At every turn in the development of what we now know as the western, women writers have been instrumental in its formation. Yet the myth that the western is male-authored persists. Westerns: A Women’s History debunks this myth once and for all by recovering the women writers of popular westerns who were active during the late nineteenth and early twentieth centuries when the western genre as we now know it emerged. Victoria Lamont offers detailed studies of some of the many women who helped shape the western. Their novels bear the classic hallmarks of the western—cowboys, schoolmarms, gun violence, lynchings, cattle branding—while also placing female characters at the center of their western adventures and improvising with western conventions in surprising and ingenious ways. In Emma Ghent Curtis’s The Administratrix a widow disguises herself as a cowboy and infiltrates the cowboy gang responsible for lynching her husband. Muriel Newhall’s pulp serial character, Sheriff Minnie, comes to the rescue of a steady stream of defenseless female victims. B. M. Bower, Katharine Newlin Burt, and Frances McElrath use cattle branding as a metaphor for their feminist critiques of patriarchy. In addition to recovering the work of these and other women authors of popular westerns, Lamont uses original archival analysis of the western-fiction publishing scene to overturn the long-standing myth of the western as a male-dominated genre.

Women in the Western

Women in the Western
Author: Matheson Sue Matheson
Publisher: Edinburgh University Press
Total Pages: 443
Release: 2020-07-31
Genre: Performing Arts
ISBN: 1474444164

In Westerns, women transmit complicated cultural coding about the nature of westward expansionism, heroism, family life, manliness and American femininity.

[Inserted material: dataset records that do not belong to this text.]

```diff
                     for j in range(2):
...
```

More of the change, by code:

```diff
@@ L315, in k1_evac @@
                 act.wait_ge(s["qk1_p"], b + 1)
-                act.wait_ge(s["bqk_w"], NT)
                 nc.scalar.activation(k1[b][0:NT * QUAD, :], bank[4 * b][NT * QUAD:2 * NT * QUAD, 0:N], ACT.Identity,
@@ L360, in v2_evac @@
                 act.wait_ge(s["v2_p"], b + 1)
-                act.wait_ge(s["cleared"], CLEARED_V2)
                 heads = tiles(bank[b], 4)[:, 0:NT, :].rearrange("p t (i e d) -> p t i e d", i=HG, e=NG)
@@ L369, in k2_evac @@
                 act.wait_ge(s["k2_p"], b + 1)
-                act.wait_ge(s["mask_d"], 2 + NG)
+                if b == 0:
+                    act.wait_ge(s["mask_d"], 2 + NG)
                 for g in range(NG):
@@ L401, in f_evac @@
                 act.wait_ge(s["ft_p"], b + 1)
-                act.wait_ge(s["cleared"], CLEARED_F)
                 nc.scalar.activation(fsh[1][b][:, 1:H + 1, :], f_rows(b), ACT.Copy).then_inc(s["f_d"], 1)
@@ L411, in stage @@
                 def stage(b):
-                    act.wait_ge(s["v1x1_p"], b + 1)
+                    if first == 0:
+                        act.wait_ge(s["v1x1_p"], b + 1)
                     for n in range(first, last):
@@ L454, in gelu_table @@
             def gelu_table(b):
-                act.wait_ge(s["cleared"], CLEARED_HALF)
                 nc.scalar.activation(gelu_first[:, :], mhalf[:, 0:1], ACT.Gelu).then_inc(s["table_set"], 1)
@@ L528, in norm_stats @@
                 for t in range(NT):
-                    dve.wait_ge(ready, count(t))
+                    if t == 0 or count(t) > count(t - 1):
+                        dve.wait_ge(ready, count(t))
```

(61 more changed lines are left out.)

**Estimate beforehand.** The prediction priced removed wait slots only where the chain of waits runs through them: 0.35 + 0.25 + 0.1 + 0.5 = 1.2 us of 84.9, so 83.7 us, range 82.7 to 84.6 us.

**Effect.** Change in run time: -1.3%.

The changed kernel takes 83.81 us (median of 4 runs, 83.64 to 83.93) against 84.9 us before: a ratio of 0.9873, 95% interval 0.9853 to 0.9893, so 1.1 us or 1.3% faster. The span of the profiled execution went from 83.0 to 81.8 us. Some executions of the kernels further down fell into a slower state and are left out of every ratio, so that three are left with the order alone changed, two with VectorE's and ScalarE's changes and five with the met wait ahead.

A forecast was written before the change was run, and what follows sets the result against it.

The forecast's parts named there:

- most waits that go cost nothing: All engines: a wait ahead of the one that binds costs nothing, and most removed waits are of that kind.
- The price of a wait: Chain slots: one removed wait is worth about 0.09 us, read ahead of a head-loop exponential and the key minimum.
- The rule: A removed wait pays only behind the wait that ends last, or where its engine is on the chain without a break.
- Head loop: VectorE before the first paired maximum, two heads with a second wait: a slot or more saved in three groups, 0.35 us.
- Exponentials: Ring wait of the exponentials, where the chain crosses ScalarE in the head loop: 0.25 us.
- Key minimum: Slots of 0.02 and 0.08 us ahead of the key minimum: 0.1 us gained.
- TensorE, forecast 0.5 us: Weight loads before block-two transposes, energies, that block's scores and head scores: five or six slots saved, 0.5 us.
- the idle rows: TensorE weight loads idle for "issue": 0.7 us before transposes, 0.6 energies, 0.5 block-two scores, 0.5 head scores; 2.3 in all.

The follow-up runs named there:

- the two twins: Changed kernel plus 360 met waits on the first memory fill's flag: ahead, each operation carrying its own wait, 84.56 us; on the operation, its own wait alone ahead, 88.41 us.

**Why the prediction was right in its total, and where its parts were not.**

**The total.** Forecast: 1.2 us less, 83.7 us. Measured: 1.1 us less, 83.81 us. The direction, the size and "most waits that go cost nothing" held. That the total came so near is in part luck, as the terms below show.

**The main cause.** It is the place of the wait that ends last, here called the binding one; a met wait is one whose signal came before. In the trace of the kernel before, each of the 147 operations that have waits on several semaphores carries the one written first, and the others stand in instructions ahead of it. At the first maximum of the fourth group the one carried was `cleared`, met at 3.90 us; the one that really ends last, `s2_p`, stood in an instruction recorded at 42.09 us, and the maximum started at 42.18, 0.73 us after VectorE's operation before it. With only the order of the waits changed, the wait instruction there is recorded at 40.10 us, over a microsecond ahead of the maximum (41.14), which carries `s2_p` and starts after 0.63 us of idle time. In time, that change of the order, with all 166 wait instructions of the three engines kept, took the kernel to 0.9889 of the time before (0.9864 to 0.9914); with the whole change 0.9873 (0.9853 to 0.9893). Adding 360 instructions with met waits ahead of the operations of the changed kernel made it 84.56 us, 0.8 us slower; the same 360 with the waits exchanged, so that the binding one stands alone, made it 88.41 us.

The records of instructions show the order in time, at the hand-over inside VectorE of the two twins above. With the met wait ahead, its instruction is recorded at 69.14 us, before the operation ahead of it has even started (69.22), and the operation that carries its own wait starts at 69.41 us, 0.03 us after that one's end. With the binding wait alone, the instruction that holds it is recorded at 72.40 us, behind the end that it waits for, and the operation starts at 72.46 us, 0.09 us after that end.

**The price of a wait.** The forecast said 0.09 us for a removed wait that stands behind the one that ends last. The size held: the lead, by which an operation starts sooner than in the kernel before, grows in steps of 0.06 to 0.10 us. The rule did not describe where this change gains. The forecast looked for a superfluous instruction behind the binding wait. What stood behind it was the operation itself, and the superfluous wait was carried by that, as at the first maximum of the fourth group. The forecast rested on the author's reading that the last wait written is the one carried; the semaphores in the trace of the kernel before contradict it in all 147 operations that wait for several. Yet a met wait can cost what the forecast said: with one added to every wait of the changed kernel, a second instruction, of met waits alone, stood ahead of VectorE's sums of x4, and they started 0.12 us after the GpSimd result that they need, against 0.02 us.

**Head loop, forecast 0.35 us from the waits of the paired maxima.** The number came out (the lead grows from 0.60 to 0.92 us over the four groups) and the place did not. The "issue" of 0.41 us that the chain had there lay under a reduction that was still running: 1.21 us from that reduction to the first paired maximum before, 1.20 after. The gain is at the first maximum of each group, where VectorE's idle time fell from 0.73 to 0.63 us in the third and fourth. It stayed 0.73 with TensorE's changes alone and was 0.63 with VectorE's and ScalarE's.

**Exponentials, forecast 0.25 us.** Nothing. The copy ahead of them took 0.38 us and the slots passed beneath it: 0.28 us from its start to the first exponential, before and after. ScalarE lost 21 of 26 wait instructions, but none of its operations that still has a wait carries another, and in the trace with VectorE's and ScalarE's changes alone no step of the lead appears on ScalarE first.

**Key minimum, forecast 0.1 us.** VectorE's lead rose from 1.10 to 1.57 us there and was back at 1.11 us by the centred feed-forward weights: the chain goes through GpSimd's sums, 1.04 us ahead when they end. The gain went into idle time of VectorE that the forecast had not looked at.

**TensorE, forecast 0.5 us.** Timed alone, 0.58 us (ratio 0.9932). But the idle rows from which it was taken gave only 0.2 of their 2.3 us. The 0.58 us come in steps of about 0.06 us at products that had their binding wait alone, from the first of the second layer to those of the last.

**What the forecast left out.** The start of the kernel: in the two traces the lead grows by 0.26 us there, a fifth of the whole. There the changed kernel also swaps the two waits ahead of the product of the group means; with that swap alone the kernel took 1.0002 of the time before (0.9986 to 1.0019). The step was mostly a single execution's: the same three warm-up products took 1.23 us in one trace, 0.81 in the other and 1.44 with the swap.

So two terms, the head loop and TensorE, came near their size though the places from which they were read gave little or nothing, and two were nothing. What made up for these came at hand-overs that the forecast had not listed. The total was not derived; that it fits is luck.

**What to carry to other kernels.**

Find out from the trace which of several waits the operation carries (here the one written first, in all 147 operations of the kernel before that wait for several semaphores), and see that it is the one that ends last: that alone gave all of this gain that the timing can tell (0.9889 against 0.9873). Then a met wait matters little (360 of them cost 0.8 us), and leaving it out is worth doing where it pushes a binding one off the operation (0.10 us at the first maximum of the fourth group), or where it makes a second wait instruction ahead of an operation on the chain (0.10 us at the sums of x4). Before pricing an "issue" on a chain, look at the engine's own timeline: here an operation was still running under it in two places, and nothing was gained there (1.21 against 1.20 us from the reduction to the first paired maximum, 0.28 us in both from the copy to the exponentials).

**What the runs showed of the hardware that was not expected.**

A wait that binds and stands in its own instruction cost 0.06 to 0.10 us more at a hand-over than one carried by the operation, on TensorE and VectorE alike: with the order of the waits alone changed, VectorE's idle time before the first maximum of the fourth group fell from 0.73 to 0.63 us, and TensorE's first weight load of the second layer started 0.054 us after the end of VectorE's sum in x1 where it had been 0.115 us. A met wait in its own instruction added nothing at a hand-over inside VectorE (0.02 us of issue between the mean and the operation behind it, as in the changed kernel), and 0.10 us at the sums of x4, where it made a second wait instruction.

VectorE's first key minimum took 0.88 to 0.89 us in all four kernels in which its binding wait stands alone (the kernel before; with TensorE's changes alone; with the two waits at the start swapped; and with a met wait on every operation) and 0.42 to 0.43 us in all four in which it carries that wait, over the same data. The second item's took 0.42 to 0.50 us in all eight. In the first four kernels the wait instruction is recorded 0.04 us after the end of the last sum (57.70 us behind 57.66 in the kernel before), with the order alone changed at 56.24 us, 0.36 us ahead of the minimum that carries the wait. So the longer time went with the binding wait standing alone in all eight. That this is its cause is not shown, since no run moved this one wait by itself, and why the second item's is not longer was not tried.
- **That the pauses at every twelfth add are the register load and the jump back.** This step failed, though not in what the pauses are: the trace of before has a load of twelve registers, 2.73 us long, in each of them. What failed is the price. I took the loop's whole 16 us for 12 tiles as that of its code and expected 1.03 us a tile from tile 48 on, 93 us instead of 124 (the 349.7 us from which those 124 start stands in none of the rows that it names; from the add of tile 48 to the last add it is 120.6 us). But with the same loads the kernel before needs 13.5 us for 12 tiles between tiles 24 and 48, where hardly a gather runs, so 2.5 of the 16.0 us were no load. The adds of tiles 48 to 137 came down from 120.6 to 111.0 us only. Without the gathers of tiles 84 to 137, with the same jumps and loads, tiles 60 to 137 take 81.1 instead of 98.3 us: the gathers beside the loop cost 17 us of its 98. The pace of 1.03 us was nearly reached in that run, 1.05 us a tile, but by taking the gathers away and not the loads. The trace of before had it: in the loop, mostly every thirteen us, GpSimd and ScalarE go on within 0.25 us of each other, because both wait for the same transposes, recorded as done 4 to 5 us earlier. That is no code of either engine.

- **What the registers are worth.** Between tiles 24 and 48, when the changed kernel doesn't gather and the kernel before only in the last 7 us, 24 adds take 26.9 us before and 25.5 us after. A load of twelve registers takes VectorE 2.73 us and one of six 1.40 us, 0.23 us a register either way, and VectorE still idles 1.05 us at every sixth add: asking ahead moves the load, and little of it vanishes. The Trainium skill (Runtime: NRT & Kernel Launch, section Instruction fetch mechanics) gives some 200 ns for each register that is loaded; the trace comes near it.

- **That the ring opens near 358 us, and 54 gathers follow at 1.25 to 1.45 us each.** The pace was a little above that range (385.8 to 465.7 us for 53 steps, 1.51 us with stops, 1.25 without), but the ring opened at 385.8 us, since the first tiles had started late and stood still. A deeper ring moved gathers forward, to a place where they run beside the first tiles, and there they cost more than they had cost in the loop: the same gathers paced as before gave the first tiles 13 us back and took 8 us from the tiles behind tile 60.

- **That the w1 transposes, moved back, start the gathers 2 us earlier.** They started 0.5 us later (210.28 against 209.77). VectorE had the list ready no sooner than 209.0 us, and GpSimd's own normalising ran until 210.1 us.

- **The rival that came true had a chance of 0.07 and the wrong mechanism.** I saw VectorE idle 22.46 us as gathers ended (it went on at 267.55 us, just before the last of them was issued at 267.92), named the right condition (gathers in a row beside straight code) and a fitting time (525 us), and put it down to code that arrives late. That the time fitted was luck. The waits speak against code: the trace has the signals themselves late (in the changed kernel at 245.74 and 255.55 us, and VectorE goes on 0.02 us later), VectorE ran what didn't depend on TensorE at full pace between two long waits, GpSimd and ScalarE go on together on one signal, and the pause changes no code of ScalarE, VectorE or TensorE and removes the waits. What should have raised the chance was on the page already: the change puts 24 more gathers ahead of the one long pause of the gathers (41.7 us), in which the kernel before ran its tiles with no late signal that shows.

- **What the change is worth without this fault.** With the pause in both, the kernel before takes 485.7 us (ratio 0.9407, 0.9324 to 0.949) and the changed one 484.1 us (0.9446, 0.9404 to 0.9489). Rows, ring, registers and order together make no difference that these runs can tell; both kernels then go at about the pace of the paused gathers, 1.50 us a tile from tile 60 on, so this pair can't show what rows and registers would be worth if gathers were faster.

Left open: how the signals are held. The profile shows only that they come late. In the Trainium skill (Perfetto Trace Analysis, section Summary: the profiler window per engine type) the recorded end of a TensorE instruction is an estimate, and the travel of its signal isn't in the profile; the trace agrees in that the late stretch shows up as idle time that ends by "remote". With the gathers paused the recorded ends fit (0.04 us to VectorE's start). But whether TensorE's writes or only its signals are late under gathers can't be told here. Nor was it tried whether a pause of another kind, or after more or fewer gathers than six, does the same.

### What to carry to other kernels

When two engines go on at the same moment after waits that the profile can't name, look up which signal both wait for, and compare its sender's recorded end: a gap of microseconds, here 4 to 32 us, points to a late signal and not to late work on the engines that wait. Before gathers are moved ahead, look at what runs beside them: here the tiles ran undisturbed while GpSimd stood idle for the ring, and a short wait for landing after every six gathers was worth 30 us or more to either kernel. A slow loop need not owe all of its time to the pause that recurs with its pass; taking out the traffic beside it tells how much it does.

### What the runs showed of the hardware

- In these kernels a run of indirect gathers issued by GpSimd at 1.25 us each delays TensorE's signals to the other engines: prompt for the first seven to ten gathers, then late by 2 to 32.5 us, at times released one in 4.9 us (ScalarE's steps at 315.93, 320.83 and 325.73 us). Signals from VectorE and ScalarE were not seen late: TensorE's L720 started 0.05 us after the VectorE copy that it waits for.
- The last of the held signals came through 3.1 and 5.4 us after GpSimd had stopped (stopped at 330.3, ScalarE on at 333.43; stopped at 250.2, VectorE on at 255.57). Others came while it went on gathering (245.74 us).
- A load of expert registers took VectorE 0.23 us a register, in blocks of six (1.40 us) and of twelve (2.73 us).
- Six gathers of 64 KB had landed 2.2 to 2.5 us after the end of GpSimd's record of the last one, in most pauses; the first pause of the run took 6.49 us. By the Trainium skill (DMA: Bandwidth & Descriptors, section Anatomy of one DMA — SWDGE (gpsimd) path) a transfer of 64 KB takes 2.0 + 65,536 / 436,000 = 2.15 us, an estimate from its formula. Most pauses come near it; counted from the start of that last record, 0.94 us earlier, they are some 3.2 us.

As the genre changes and matures, depictions of women have transitioned from traditional to more modern roles. Frontier Feminine charts these significant shifts in the Western's transmission of gender values and expectations and aims to expand the critical arena in which Western film is situated by acknowledging the importance of women in this genre.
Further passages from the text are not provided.